The task. Locate, in the data below, the line that contains "5. Vector lines." and the line that contains "stated E + N."; reproduce exactly those two lines and every line between them, nothing more.

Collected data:
______________________________

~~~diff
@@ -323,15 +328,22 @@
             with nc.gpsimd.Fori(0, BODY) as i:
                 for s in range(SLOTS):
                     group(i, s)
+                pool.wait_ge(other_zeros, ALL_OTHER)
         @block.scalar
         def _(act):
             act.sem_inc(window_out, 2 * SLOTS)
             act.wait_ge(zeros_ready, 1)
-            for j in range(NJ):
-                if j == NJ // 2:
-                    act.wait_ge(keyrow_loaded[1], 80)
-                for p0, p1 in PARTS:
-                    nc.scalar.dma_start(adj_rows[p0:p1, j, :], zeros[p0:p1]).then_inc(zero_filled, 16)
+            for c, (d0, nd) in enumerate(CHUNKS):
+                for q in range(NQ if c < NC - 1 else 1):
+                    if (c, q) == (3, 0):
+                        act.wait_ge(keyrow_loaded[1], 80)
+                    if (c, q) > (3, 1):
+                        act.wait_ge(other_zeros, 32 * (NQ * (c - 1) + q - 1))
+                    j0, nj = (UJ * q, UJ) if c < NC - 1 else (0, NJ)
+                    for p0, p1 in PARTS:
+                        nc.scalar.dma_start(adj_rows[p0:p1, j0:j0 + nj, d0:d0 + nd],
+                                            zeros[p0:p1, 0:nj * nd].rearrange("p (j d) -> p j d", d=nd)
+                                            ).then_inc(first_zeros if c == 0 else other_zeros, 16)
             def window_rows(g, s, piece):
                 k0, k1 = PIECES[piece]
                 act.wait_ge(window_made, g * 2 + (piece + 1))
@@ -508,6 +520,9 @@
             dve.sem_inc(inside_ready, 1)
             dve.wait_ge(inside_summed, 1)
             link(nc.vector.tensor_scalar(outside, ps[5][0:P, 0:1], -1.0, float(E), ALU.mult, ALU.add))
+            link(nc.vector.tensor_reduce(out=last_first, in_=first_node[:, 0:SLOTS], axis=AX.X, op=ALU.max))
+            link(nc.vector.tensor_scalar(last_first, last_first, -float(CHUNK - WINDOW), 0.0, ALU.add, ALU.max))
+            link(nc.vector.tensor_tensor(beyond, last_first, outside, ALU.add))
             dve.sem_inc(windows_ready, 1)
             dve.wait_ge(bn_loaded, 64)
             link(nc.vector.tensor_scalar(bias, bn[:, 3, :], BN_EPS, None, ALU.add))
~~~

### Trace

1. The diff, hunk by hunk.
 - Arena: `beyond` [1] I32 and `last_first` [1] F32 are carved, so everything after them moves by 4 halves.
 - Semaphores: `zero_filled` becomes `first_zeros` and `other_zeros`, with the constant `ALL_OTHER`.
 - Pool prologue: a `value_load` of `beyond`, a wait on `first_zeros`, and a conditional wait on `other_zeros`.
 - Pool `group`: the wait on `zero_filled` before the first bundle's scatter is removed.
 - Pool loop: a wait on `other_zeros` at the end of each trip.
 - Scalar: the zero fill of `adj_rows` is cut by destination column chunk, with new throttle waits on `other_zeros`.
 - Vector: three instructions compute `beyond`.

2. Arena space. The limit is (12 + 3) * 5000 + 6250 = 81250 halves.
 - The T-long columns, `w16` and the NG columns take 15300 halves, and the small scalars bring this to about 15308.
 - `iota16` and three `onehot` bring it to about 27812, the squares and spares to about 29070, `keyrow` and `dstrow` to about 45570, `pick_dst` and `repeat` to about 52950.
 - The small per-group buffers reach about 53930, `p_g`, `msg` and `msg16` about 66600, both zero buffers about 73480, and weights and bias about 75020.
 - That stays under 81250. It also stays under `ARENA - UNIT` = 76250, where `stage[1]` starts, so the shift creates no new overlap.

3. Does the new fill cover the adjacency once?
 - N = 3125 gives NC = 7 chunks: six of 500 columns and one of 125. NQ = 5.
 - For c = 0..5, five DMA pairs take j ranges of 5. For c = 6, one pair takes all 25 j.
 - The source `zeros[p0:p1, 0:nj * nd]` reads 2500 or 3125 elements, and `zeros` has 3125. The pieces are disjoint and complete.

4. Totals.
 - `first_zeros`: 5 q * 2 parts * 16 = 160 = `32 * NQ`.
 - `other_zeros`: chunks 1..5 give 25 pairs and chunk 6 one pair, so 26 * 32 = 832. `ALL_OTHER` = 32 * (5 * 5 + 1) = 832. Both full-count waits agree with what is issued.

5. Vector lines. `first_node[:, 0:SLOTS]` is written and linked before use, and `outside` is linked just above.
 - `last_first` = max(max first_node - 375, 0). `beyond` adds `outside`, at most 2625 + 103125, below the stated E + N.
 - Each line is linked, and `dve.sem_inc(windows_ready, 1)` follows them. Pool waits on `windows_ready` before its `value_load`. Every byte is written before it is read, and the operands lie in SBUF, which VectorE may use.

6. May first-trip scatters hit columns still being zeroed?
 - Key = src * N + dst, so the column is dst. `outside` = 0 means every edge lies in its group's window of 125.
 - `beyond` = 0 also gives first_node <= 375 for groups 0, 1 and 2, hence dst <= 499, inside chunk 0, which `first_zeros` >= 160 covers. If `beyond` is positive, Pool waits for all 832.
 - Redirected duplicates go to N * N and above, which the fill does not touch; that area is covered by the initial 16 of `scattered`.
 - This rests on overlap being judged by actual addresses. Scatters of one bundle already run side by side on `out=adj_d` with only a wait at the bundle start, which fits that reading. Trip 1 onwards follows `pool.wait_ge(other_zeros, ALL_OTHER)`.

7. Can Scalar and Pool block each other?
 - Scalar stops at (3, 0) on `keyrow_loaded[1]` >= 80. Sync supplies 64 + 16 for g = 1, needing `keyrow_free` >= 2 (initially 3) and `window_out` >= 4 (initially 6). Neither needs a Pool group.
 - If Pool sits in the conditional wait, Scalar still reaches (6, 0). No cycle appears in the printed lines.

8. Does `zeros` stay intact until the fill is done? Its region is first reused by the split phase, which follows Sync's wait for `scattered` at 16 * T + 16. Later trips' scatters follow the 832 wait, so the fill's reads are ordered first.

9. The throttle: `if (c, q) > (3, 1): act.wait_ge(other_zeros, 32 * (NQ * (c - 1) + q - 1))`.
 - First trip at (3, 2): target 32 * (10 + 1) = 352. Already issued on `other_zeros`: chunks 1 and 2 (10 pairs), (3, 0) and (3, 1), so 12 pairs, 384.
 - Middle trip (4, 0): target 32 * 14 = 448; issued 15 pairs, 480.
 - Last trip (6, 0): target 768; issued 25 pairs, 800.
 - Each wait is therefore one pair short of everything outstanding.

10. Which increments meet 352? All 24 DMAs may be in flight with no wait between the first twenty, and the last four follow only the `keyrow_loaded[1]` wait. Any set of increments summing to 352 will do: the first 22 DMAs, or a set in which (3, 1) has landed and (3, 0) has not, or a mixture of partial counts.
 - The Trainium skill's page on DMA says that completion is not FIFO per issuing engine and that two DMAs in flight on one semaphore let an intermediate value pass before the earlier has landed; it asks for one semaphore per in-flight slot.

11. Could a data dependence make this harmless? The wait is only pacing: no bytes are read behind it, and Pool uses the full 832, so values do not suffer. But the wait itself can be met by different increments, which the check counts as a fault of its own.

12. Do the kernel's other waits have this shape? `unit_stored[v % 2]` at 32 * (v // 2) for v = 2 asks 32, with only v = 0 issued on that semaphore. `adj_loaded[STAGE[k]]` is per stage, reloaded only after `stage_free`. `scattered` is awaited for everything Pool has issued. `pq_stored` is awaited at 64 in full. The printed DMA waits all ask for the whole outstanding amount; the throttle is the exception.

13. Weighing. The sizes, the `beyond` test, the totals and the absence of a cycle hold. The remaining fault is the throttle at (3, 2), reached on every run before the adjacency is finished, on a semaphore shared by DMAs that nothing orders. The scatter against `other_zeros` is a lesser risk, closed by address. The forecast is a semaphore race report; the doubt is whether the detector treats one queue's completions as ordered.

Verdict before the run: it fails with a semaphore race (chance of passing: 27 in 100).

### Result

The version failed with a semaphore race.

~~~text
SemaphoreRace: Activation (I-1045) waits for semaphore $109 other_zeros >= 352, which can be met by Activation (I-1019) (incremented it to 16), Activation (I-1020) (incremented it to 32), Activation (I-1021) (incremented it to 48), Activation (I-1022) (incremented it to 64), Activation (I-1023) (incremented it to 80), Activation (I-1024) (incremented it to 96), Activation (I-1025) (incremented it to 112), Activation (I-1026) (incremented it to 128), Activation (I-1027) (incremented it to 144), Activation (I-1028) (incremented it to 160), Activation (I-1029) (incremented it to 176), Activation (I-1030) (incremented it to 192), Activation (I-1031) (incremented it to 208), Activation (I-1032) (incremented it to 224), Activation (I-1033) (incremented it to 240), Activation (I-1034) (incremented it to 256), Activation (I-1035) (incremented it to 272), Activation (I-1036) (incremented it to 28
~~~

______________________________

Reply to the exercise.
5. Vector lines. `first_node[:, 0:SLOTS]` is written and linked before use, and `outside` is linked just above.
 - `last_first` = max(max first_node - 375, 0). `beyond` adds `outside`, at most 2625 + 103125, below the stated E + N.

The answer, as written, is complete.